What you should do ▸
Output exactly the lines below, starting with the line that has "5. Mask values." and going on through the line that has "is left open.", both included, and no other lines.

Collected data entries

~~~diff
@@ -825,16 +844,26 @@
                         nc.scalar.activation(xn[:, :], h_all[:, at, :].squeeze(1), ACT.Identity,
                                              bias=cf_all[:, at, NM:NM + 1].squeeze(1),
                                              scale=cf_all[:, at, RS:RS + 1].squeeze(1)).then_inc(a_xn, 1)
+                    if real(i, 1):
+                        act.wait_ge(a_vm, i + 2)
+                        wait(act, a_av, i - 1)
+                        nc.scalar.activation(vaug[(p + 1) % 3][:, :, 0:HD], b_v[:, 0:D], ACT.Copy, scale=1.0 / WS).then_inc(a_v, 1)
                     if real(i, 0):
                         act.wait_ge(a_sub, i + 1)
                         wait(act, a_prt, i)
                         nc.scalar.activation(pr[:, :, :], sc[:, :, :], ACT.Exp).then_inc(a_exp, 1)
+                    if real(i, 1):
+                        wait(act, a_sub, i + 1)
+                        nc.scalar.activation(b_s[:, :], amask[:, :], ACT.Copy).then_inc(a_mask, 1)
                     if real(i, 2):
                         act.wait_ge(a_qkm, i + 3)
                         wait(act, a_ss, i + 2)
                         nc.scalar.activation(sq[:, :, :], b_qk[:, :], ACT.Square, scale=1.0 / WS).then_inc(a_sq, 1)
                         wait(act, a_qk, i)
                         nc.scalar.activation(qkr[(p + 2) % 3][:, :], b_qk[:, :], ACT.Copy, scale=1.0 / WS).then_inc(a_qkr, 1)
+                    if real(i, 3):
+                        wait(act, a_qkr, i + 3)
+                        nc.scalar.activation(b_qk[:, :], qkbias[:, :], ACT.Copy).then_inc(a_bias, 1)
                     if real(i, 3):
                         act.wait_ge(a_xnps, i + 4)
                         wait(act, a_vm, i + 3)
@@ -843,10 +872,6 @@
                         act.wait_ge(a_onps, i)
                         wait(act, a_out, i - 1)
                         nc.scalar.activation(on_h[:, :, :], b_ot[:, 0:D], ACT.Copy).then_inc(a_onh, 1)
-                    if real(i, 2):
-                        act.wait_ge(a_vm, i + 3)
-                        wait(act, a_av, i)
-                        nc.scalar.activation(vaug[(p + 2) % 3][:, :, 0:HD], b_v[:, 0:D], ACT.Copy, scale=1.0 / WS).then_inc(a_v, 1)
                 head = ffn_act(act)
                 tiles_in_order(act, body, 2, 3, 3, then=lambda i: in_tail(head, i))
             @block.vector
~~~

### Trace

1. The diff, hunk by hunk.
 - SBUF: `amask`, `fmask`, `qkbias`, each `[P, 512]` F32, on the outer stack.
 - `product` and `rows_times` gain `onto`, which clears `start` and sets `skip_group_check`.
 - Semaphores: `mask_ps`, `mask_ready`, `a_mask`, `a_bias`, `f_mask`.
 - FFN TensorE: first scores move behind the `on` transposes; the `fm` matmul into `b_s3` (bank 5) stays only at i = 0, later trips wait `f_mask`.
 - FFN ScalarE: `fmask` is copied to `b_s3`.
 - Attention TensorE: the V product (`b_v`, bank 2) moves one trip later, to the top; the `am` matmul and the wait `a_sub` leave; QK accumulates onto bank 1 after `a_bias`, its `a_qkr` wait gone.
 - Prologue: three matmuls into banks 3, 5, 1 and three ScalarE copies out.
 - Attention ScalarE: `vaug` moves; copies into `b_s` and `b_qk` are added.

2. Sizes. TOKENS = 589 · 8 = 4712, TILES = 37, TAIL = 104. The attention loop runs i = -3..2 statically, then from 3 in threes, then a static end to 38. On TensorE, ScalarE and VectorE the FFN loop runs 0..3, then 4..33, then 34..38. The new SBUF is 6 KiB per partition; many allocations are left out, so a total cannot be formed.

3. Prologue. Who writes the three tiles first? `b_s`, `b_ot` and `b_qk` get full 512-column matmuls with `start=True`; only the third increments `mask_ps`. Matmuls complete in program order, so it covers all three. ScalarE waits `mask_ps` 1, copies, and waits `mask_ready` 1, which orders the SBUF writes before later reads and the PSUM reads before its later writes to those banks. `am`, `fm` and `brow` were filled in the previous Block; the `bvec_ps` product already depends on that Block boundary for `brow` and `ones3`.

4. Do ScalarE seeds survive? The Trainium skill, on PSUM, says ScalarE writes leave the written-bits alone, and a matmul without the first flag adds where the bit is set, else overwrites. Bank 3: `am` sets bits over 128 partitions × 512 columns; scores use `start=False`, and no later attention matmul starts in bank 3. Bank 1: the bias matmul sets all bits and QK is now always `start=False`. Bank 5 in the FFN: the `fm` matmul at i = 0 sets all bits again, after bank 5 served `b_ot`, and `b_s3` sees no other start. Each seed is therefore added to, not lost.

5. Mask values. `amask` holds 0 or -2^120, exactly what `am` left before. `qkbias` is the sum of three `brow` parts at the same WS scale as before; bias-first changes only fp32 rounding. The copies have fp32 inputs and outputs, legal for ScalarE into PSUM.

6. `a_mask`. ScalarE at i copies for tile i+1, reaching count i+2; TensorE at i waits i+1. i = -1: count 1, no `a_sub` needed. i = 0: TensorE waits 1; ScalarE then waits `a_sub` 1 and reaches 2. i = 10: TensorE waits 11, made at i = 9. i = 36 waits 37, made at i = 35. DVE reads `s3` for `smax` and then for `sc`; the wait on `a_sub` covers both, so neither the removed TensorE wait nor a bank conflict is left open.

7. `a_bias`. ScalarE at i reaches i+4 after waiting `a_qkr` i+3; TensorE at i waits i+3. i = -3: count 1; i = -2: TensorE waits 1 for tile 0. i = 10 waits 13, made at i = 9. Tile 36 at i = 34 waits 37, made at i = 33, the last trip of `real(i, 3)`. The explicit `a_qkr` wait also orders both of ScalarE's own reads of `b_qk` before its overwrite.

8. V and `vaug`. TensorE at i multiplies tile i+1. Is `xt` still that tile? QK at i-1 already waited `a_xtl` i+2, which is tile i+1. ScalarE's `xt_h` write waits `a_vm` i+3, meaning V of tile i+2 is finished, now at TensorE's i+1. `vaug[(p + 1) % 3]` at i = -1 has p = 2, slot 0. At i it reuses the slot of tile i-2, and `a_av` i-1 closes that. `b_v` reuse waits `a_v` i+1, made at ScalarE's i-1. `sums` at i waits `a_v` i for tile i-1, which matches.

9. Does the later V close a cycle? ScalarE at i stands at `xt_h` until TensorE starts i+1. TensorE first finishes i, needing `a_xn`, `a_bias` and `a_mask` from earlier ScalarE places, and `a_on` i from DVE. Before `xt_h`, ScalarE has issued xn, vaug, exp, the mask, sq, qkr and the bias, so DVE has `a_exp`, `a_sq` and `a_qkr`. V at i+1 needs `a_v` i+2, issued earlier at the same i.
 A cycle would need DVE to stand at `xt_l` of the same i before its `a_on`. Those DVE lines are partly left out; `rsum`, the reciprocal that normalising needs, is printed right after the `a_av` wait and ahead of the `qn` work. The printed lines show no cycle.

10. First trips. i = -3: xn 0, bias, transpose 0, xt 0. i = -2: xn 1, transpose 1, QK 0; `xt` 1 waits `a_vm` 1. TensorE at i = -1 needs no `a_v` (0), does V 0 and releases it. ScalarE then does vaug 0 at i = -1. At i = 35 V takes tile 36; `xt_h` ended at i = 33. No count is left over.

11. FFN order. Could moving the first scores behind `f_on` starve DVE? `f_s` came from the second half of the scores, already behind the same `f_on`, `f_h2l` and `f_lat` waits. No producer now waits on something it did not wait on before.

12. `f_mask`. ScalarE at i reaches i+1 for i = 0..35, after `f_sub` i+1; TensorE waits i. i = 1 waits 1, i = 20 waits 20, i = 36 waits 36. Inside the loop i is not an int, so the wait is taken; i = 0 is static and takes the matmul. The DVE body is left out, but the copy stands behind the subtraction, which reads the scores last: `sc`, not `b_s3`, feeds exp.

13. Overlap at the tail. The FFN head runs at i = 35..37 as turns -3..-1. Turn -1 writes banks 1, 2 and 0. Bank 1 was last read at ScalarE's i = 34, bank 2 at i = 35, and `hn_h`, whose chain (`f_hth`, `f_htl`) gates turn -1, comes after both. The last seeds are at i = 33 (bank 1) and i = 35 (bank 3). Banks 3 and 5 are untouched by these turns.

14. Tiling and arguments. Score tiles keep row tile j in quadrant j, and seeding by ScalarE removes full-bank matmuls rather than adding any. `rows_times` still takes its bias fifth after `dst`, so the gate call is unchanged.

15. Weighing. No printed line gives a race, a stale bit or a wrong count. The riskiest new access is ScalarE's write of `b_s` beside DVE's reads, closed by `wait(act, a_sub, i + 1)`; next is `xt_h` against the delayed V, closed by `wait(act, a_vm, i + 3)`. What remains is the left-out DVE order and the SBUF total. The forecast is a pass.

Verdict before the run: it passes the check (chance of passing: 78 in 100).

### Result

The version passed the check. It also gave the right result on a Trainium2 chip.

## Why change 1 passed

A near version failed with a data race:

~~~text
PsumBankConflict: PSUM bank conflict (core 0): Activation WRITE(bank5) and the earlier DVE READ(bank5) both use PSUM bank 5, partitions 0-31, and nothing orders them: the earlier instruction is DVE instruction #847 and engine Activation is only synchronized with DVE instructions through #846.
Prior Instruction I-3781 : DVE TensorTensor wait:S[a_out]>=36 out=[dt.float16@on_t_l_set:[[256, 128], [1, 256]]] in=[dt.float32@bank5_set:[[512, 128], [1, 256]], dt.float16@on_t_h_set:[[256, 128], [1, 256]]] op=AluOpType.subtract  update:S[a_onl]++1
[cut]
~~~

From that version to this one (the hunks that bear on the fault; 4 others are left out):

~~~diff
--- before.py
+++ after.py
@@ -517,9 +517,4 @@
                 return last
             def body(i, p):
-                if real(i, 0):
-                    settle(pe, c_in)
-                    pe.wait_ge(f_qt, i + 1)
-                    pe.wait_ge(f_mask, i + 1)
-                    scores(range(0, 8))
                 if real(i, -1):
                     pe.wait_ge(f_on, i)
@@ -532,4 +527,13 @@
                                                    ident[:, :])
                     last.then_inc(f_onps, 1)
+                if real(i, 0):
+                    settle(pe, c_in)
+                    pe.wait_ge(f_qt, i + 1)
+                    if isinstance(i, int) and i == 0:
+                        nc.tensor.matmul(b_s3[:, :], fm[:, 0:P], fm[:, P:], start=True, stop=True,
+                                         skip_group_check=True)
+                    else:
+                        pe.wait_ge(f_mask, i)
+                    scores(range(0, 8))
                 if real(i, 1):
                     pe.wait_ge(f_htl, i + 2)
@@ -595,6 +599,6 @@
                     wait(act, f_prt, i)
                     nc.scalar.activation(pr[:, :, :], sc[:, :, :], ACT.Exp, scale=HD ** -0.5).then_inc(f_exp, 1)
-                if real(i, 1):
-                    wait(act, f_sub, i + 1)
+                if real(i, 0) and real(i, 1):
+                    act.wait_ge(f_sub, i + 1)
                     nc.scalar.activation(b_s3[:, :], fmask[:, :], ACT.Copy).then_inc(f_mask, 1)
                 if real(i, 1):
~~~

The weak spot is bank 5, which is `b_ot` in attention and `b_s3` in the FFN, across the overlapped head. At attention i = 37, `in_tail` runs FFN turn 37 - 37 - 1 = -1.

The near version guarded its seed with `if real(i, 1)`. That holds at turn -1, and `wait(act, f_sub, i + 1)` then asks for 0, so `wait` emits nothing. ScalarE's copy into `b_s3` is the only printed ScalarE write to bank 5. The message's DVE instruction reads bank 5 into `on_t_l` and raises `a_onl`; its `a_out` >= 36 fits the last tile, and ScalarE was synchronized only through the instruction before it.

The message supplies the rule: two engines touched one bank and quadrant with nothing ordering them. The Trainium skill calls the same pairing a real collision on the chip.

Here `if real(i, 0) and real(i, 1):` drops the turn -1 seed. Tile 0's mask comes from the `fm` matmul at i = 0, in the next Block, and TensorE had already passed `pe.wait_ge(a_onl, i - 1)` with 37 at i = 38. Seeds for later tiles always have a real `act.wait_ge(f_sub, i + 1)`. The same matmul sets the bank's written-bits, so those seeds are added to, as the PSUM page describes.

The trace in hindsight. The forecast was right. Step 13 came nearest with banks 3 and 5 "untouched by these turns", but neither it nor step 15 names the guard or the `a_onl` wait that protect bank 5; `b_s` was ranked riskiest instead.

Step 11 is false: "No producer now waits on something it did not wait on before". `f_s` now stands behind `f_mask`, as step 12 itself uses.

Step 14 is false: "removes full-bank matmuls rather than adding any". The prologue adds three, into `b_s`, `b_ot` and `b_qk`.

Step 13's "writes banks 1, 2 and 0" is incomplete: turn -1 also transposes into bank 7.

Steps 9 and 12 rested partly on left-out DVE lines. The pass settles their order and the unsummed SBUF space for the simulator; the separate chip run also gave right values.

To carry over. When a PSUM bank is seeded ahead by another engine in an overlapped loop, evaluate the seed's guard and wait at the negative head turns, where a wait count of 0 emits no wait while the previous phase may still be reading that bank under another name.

Reply ▸
5. Mask values. `amask` holds 0 or -2^120, exactly what `am` left before. `qkbias` is the sum of three `brow` parts at the same WS scale as before; bias-first changes only fp32 rounding. The copies have fp32 inputs and outputs, legal for ScalarE into PSUM.

6. `a_mask`. ScalarE at i copies for tile i+1, reaching count i+2; TensorE at i waits i+1. i = -1: count 1, no `a_sub` needed. i = 0: TensorE waits 1; ScalarE then waits `a_sub` 1 and reaches 2. i = 10: TensorE waits 11, made at i = 9. i = 36 waits 37, made at i = 35. DVE reads `s3` for `smax` and then for `sc`; the wait on `a_sub` covers both, so neither the removed TensorE wait nor a bank conflict is left open.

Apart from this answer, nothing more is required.